The spatial attention module M_SSThe construction method specifically comprises the following steps: when the size of the input feature map F is C multiplied by H multiplied by W, C represents the channel number of each frame of image in the input feature map, and H and W represent the width and height dimension parameters of each frame of image in the input feature map; firstly, compressing a channel of each frame of image in an input feature map by using global average pooling to generate a 2D space descriptor Z with the size of 1 multiplied by H multiplied by W; then, a third 2D convolution layer is used for performing convolution on the 2D space descriptor Z to obtain an interested target area in the input feature map; and finally, adding a third batch normalization layer on a third 2D convolution layer to carry out dimension transformation on the interested target region to obtain a space attention weight graph W_SS；

Spatial attention weight graph W_SSCan be expressed as:

W_SS(F)＝BN(σ(f^7×7(Avgpool(F)))

the channel vector Q' can be calculated by the following formula:

finally in multiple layersAdding a fourth batch normalization layer behind the sensor to perform dimension conversion to obtain a channel attention weight graph W_CS；

Channel attention weight graph W_CSCan be expressed as:

W_CS(F)＝BN(MLP(Avgpool(F)))＝BN(σ(W₁((W₀Avgpool(F)+b₀)+b₁)))
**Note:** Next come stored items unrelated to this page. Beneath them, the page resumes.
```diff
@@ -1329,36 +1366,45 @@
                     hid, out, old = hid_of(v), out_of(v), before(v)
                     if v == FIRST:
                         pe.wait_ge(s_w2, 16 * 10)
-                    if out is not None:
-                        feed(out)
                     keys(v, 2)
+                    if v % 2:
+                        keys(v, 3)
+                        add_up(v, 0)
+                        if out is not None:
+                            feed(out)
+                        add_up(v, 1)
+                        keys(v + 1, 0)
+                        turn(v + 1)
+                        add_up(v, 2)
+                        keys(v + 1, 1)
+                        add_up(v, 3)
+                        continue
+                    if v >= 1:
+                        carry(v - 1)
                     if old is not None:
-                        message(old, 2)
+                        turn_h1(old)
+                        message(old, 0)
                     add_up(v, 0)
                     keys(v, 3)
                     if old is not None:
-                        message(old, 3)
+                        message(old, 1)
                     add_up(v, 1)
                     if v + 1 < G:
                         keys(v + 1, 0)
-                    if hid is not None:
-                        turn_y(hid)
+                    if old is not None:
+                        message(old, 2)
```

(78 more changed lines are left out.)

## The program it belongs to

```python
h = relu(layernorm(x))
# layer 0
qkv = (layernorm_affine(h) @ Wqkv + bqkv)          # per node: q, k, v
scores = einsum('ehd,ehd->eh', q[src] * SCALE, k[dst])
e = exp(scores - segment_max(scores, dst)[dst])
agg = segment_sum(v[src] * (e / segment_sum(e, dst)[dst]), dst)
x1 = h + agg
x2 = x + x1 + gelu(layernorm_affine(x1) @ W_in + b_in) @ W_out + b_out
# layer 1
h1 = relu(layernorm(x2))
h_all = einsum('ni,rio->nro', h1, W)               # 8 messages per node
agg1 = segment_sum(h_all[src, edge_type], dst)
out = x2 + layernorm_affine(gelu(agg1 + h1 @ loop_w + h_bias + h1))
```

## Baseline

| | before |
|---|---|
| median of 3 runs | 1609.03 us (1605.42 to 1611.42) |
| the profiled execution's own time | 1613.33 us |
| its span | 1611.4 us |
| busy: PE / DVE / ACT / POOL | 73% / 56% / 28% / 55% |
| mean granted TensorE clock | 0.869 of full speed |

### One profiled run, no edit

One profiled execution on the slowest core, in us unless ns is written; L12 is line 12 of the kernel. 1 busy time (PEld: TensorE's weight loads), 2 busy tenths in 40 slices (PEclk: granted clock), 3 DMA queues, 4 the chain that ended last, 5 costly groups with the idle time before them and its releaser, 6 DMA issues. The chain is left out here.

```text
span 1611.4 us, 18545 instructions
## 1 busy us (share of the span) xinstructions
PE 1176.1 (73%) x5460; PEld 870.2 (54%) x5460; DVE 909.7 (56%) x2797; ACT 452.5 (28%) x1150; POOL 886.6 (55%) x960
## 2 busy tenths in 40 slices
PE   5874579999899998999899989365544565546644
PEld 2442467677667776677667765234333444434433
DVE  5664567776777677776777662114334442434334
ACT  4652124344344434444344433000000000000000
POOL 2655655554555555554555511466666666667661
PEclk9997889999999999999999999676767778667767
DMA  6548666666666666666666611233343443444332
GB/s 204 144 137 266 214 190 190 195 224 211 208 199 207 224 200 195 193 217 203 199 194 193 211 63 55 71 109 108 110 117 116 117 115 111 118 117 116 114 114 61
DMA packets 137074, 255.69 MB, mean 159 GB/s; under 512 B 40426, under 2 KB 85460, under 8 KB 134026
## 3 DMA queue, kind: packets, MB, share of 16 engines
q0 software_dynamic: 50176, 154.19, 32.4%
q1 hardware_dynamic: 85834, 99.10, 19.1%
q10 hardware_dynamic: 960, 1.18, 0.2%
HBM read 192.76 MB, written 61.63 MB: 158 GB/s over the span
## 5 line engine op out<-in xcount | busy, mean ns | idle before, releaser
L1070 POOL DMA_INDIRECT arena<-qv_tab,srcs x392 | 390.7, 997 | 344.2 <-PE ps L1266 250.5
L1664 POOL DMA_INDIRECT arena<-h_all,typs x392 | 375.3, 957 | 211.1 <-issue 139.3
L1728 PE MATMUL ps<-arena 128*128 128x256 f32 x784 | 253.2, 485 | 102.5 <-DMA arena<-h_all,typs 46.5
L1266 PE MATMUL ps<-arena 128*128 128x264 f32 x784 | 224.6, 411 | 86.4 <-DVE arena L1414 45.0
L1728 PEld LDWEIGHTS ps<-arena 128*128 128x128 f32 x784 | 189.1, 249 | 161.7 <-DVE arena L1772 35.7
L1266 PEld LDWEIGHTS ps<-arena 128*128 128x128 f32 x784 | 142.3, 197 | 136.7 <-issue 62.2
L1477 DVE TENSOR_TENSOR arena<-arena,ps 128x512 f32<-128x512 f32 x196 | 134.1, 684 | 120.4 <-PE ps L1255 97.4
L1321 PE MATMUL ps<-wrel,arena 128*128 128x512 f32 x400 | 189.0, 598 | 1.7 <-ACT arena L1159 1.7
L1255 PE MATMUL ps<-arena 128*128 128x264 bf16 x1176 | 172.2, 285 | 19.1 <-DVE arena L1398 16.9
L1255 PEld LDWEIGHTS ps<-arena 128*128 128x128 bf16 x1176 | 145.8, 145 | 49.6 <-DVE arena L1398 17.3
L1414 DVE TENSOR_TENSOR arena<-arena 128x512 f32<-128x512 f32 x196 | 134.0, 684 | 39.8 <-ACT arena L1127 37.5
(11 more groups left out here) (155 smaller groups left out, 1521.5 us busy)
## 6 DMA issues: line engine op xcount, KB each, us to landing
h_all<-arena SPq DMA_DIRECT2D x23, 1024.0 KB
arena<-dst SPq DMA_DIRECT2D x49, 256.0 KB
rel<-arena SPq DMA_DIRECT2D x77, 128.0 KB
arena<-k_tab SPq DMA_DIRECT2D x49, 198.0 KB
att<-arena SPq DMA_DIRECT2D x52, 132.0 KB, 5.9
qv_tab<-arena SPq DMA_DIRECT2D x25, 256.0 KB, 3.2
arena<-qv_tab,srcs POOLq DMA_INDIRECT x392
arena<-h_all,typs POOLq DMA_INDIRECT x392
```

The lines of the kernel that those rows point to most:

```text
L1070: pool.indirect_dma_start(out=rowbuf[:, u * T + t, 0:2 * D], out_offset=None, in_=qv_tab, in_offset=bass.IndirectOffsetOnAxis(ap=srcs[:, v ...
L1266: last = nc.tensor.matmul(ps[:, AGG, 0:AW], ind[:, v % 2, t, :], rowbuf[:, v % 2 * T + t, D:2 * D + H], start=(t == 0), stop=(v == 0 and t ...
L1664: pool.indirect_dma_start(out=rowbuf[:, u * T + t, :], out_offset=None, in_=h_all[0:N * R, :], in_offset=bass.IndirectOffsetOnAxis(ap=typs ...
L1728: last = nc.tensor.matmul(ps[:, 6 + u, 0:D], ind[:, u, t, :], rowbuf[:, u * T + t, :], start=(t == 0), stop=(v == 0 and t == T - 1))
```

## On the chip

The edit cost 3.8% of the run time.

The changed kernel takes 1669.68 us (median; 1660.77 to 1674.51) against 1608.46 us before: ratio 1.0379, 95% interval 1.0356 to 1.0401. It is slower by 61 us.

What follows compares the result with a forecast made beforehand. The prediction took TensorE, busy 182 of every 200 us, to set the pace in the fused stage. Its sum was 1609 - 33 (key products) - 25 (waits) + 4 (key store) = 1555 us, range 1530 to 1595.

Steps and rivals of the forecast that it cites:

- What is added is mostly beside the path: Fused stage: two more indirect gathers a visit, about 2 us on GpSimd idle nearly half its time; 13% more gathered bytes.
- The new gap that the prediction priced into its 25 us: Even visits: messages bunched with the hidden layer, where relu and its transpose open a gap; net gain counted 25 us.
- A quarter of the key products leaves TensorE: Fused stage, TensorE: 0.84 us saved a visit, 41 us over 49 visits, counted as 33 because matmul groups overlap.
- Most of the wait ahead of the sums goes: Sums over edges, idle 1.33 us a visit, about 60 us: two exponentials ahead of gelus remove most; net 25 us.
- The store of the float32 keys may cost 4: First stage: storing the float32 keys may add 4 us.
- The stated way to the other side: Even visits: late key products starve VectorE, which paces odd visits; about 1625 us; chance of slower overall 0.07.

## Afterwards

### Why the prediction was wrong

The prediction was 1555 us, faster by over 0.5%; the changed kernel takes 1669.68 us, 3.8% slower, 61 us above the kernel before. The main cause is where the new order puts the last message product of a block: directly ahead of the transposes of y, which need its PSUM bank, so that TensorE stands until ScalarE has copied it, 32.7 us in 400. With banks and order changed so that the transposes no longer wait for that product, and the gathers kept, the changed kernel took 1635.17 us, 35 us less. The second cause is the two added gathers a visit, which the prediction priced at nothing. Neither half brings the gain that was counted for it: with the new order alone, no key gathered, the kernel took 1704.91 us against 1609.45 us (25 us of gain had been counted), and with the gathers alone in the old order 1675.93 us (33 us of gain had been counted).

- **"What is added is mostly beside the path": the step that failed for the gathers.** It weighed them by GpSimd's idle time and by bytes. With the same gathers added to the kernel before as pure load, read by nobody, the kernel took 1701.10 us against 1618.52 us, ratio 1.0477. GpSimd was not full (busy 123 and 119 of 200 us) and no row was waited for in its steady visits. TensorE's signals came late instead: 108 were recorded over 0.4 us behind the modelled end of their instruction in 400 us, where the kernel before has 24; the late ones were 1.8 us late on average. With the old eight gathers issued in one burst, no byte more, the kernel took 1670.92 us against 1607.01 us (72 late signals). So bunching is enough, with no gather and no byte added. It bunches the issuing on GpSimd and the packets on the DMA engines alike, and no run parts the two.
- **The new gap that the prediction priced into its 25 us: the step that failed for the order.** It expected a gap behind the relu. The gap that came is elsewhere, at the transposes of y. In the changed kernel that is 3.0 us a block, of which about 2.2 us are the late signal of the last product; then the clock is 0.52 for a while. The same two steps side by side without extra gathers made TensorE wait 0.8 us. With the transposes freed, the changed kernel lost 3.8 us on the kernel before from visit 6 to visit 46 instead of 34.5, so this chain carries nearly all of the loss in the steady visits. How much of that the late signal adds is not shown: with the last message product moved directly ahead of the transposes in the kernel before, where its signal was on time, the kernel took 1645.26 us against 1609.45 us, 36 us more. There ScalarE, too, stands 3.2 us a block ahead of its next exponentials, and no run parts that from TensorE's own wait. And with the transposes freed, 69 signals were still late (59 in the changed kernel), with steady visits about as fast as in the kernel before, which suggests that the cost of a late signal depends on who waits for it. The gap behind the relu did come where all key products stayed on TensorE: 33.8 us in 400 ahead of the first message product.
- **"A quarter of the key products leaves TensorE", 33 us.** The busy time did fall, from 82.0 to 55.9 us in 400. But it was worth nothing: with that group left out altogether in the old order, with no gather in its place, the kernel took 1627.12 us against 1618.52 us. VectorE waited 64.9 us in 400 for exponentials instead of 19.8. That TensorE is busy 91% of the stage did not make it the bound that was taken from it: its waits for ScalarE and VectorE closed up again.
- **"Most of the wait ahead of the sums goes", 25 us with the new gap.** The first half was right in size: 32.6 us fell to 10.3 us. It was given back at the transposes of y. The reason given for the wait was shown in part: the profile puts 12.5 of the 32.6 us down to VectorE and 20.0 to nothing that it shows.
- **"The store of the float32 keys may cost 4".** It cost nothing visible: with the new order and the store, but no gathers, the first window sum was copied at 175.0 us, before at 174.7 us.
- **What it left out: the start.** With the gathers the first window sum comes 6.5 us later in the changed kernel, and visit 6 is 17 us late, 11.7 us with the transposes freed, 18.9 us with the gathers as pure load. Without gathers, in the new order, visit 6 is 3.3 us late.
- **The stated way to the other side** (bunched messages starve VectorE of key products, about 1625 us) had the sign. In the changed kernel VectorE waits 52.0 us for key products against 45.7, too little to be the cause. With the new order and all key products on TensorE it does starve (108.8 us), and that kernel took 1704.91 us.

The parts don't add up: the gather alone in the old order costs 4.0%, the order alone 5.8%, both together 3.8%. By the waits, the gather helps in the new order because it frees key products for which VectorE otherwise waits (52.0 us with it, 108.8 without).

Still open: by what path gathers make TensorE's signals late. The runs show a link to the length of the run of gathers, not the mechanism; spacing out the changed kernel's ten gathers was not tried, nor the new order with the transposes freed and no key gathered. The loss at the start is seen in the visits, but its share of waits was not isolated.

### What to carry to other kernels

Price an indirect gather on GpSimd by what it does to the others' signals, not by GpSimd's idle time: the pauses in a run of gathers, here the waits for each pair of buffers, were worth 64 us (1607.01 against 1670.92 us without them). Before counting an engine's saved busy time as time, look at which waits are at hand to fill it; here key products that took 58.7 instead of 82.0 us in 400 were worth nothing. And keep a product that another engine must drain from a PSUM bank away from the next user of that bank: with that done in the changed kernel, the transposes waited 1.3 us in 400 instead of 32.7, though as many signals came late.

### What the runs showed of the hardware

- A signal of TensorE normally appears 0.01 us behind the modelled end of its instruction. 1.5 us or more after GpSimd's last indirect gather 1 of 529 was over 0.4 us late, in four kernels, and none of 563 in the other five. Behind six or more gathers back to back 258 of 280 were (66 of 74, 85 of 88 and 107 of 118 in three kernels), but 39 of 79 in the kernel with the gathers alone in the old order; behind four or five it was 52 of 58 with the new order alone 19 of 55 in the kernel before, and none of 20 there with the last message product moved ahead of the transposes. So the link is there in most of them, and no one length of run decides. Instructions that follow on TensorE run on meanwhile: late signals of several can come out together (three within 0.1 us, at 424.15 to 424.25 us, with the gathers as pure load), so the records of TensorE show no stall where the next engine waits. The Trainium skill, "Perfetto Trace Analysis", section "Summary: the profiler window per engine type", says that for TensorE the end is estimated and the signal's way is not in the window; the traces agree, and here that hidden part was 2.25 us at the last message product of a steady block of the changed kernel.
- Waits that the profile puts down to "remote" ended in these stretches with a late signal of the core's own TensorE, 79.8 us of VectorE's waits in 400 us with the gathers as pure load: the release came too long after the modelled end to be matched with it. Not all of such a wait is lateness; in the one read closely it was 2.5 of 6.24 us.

5. The hybrid convolved residual network and attention-combined motion video recognition method according to claim 1, characterized in that: the step 4) is specifically as follows: after the video frame images pass through the four MC-RAN modules, the spatio-temporal characteristics in the video frame images are fused, the mixed convolution residual error network model obtains key characteristics, and the key characteristic images are input into a Softmax layer for classification.

6. The hybrid convolved residual network and attention-combined motion video recognition method according to claim 1, characterized in that: the input feature map of the input feature map in the first MC-RAN module is the output feature map of the video frame image in step 2) after passing through the first convolutional layer, and the input feature map of the subsequent MC-RAN module is the output feature map of the previous MC-RAN module after passing through the 3D max-pooling layer.